This got me thinking about transfer resistance in non-volatile formulations, which brought me to polyamide-3. Polyamide-3 thickens, is compatible with castor oil and esters like isopropyl myristate (IPM) and C12-15 alkyl benzoate, and it brings transfer-resistance to our formulations. I figured I could just swap the waxes in the 2020 formulation for some polyamide-3 and that’d likely work out pretty well—and it did! I did a proof-of-concept riff as an exclusive video for my Patrons earlier this year, and while that formulation needed a bit of tweaking, the idea was a solid one. Hooray!

You will need a batch of your own custom-blended mineral makeup for the coverage and colour matching. I go into a ton of detail on how to make your very own bespoke mineral makeup in my book, Make it Up: The Essential Guide to DIY Makeup and Skin Care.

Making-wise, this isn’t a hard thing to whip up, but it is a bit tricky.
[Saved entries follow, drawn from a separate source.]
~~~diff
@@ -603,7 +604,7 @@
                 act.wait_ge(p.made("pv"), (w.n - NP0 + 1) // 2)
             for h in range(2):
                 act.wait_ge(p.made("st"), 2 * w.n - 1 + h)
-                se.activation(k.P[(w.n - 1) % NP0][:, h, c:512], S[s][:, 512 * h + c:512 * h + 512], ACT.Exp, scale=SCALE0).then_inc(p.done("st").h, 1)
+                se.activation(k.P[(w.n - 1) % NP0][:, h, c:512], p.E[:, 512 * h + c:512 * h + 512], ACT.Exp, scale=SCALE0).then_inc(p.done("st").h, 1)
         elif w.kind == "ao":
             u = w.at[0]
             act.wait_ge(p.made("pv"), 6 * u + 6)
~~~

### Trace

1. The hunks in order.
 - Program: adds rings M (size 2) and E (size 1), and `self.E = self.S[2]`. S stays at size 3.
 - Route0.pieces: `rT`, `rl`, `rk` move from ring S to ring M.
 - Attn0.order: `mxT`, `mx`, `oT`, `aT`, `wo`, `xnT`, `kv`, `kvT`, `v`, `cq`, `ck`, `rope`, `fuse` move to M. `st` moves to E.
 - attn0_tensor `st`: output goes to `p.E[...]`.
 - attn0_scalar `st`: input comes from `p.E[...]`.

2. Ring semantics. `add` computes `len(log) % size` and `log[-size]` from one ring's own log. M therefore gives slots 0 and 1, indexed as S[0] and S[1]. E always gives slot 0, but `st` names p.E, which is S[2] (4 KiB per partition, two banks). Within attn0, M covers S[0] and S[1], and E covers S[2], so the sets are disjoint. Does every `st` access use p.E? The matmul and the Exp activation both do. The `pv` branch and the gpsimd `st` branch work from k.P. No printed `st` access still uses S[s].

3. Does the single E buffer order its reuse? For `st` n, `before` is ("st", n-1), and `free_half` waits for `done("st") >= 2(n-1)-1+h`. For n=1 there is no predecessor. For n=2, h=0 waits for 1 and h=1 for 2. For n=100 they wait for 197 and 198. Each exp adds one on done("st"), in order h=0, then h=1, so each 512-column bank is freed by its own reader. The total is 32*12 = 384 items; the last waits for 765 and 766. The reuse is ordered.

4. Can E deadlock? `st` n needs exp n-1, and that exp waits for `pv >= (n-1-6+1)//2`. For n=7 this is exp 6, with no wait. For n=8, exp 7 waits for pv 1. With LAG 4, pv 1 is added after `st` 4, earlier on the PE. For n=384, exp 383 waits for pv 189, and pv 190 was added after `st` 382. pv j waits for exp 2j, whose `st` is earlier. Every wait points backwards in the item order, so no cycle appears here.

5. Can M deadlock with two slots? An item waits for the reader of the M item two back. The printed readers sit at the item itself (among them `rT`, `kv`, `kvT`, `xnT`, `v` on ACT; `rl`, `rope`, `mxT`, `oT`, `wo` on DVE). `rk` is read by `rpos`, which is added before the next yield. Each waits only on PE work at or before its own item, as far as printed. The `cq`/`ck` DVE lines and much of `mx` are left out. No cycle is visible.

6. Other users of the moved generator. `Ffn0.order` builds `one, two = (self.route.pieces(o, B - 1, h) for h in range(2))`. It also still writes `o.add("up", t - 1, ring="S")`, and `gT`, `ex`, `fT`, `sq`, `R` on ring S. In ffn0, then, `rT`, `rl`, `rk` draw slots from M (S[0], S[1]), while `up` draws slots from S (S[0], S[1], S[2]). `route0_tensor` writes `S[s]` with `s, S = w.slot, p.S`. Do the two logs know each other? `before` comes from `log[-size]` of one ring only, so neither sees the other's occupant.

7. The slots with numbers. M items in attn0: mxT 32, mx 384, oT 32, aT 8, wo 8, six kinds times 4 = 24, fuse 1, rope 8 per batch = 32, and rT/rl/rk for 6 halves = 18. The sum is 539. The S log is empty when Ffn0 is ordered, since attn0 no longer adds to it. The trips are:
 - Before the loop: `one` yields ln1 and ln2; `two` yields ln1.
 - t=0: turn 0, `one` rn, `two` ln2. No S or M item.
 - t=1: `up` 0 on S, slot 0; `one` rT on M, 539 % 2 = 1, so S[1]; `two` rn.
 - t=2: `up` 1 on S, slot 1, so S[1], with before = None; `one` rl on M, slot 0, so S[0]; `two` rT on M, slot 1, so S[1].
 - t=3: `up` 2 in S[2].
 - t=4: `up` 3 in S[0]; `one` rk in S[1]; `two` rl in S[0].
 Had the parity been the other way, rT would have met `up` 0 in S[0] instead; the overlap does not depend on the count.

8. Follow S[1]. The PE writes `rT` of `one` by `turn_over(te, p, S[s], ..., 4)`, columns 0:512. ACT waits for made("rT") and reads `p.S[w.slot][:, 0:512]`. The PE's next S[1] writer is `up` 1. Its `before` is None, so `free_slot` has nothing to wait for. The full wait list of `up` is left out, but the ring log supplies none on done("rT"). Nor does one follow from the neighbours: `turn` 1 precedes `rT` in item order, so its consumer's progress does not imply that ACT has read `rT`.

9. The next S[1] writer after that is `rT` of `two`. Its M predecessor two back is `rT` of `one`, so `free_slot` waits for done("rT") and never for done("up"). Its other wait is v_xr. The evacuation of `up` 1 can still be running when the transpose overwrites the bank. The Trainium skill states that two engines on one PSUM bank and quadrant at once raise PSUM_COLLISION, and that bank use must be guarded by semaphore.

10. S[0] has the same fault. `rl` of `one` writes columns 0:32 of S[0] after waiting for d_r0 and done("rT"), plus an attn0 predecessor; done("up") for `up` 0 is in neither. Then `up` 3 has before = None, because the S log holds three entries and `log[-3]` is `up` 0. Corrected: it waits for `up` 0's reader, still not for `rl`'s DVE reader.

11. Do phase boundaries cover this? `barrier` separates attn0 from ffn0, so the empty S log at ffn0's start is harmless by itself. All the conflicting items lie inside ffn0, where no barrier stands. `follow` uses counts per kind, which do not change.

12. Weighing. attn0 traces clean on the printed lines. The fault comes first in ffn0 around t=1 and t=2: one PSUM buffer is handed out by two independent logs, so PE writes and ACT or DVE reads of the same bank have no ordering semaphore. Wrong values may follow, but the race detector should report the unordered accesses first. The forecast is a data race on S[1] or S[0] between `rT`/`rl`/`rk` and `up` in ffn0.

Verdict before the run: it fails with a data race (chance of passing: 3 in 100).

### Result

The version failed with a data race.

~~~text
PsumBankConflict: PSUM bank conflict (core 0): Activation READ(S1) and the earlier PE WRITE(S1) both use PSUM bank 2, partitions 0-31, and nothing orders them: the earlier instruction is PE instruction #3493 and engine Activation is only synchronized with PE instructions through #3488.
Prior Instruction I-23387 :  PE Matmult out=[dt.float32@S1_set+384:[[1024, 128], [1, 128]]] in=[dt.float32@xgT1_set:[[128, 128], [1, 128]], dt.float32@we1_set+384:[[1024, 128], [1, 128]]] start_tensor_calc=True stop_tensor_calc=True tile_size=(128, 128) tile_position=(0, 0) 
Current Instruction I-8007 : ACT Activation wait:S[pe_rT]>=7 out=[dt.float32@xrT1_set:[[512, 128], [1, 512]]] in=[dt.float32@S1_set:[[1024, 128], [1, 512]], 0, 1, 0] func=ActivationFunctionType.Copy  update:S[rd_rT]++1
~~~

The makeup needs to be liquidy enough to stir and pour, but between the high solids content (51% of this formulation will not melt) and the high melting point of the polyamide-3 (around 100°C), the makeup doesn’t really want to be all that liquidy, even when heated. I go into heaps of detail about the best way to make the makeup in the video, and I highly recommend watching it to learn more and see the making in action.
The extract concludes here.